Maleney explores the landscapes of their home in rural Offaly.  We are brought on a journey that weaves through its spaces and attendant sociality. One of the most striking examples of this interplay is to be found in Maleney’s exploration of the peat bog that borders his parent’s farm. As is typical of this collection, Maleney chooses not to approach his subject matter head-on, but instead through circuitous routes that happily engage pertinent works of art or critical theory. Indeed, the book’s opening essay skilfully produces a dialogue between an installation, Richard Skelton’s Landings, and a film, Silence by Pat Collins, which give Maleney space to articulate his experiences of recording the sounds of the bog, and, in doing so, he positions his own thesis: ‘Sound and silence are two sides of the same coin, a breeze blowing at different strengths. We cannot know in advance the voices which might be heard when the wind is low. Walking the bog, I am learning to listen to that wind, however it blows.’

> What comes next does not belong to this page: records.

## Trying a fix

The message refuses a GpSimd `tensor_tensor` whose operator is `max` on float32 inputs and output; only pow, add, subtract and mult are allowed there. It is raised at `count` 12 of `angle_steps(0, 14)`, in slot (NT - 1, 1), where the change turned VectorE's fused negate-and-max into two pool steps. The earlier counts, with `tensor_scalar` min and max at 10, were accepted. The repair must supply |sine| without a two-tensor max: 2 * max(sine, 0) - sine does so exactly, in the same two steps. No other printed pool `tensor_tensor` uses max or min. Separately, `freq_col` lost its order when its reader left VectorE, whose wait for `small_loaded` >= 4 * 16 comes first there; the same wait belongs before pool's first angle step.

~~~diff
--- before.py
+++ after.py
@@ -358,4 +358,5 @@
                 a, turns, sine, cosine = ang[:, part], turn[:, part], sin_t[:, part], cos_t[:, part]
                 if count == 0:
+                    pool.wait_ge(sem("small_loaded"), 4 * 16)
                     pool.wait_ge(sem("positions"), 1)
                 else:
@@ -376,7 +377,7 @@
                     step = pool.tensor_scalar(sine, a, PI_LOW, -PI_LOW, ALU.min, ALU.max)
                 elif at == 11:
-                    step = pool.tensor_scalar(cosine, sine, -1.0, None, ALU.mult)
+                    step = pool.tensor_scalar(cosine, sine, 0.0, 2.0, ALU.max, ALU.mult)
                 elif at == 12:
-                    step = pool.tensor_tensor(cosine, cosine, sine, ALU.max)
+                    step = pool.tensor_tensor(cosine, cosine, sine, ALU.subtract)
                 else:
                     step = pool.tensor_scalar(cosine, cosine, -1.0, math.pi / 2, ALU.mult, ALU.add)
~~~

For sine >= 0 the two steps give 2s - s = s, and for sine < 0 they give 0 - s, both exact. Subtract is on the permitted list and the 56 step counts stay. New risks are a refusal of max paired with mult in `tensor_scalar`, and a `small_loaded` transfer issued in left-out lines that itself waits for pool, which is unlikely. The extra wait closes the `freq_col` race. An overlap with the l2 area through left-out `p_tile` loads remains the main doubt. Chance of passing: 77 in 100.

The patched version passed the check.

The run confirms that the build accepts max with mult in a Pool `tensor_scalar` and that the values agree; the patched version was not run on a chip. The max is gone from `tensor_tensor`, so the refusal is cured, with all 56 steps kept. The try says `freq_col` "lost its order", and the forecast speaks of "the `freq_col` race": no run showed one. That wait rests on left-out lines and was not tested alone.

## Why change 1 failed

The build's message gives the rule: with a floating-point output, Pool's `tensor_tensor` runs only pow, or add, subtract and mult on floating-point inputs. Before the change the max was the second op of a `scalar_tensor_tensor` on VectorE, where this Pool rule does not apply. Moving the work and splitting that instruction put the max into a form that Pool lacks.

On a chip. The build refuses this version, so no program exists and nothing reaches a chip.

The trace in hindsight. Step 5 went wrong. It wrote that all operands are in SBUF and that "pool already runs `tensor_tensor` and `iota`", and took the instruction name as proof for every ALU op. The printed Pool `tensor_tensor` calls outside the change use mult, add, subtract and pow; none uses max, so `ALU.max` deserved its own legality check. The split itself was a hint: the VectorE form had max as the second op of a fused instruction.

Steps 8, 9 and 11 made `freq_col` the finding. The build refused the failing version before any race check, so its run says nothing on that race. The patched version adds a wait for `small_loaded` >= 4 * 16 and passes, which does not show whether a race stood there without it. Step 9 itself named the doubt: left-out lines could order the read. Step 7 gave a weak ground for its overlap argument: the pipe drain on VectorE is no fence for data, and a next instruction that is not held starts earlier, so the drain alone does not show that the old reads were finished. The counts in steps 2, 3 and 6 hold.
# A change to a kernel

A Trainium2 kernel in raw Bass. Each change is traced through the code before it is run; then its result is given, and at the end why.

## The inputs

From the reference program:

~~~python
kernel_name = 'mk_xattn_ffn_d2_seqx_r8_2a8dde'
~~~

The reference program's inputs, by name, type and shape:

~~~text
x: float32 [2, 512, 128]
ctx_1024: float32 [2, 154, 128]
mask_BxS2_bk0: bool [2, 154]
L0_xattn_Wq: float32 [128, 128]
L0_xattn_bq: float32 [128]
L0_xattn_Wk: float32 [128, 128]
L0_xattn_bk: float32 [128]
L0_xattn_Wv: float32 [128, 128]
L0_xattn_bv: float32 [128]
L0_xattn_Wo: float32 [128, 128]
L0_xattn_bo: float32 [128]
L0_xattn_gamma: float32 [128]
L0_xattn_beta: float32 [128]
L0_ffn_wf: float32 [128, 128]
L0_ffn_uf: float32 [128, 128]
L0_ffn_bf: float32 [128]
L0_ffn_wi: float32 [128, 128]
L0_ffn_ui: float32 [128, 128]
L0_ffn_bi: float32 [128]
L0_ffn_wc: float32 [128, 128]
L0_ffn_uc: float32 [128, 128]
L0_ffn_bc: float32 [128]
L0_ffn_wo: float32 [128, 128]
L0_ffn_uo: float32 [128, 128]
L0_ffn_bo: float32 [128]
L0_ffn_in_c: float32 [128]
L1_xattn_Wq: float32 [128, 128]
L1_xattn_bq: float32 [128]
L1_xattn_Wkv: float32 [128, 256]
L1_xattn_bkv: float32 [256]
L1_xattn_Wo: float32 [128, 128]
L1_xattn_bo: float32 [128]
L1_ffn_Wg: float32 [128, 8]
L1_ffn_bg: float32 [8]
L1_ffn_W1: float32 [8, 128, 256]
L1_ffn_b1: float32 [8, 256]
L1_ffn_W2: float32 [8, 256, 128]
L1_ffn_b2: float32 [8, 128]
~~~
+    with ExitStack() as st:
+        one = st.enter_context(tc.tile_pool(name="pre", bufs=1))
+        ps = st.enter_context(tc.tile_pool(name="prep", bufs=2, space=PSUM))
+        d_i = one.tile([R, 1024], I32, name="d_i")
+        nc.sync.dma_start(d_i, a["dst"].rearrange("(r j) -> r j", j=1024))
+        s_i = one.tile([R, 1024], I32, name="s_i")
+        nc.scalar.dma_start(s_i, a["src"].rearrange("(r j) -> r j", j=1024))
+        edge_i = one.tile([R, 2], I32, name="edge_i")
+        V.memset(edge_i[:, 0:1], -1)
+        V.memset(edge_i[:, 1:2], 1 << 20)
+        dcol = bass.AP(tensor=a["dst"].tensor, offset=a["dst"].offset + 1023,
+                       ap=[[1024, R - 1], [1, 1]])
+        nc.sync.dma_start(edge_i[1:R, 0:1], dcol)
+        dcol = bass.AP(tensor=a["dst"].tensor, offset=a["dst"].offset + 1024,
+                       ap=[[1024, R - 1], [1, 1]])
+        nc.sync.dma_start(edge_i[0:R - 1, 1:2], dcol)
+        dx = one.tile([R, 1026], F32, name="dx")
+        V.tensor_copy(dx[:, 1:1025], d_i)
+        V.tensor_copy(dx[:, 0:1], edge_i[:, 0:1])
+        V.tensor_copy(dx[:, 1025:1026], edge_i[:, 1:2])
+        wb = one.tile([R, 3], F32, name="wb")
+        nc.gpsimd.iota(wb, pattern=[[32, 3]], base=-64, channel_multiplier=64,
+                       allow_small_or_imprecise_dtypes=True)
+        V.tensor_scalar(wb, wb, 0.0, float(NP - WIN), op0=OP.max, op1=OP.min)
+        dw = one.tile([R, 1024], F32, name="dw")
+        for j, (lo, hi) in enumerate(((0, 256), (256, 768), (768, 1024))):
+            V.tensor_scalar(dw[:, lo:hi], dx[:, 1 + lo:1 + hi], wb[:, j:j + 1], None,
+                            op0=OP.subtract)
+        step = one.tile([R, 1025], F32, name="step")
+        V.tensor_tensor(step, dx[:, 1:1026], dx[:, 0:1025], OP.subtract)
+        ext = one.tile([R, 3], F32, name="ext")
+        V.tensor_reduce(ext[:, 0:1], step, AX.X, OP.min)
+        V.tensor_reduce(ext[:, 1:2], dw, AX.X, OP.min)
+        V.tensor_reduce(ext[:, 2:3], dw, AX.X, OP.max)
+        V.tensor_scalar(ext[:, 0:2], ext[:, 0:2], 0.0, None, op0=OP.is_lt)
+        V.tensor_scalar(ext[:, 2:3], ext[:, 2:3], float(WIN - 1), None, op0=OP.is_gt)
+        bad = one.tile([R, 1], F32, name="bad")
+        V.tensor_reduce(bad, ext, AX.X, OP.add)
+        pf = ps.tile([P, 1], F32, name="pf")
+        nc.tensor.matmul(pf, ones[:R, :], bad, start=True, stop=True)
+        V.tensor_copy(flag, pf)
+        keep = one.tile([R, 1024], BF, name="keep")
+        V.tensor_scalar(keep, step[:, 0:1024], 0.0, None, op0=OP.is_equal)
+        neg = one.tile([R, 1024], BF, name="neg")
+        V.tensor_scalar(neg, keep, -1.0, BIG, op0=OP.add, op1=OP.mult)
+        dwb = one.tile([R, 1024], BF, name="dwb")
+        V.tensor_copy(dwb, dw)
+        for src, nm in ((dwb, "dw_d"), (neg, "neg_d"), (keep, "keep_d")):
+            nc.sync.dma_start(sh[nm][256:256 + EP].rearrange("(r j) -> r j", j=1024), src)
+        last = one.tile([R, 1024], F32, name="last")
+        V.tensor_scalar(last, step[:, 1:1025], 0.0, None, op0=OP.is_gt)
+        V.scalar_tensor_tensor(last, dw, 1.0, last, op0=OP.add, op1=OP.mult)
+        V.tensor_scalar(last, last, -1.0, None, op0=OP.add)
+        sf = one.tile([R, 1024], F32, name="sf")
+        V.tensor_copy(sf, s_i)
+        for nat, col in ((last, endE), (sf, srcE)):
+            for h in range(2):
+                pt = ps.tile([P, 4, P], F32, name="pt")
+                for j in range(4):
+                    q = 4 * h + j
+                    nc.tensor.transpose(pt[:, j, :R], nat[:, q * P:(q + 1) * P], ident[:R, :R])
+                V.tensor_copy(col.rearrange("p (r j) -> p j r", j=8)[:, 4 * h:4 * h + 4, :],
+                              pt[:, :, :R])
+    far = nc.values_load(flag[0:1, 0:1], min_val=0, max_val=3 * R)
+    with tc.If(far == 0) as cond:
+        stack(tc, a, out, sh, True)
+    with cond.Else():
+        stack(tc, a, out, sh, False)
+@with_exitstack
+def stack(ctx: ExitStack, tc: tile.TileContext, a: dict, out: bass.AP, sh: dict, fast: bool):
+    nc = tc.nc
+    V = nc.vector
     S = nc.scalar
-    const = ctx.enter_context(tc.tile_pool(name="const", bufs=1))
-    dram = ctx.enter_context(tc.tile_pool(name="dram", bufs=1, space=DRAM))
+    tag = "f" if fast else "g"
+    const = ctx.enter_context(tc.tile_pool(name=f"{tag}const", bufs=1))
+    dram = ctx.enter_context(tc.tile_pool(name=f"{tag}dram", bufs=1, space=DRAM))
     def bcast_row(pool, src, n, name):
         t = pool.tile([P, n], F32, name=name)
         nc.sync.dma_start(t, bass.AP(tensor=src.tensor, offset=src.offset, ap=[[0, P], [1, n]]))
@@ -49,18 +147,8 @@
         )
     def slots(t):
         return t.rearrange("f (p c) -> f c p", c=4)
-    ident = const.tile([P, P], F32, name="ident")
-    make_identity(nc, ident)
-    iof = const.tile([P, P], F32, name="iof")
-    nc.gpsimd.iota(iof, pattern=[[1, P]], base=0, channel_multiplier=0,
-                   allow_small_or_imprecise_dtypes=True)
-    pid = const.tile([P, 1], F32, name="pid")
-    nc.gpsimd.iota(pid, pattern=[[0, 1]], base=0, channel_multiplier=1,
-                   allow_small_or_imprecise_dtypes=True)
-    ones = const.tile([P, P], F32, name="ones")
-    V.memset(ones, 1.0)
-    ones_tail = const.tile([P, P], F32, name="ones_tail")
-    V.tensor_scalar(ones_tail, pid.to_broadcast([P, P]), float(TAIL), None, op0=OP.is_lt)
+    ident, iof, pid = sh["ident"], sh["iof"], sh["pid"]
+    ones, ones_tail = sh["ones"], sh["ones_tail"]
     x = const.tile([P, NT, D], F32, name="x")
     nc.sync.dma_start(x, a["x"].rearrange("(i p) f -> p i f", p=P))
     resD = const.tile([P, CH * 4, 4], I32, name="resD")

Episodic though they are, there is a tendency for these discrete essays to become larger than the sum of their respective parts. Much of that is attributable to Maleney’s positioning of his grandfather within these writings. John Joe’s presence pulsates throughout the text, fading from sight, only to remerge, as Maleney’s investigations of his home, or greater abstract questions, thread back to, and become organised by, the idiosyncrasies of his grandfather’s progressing illness and declining memory.  As a consequence, Maleney has managed to infuse a tight narrative coherency within these essays whereby each is coiled together by an exponential sense of grief and foreboding.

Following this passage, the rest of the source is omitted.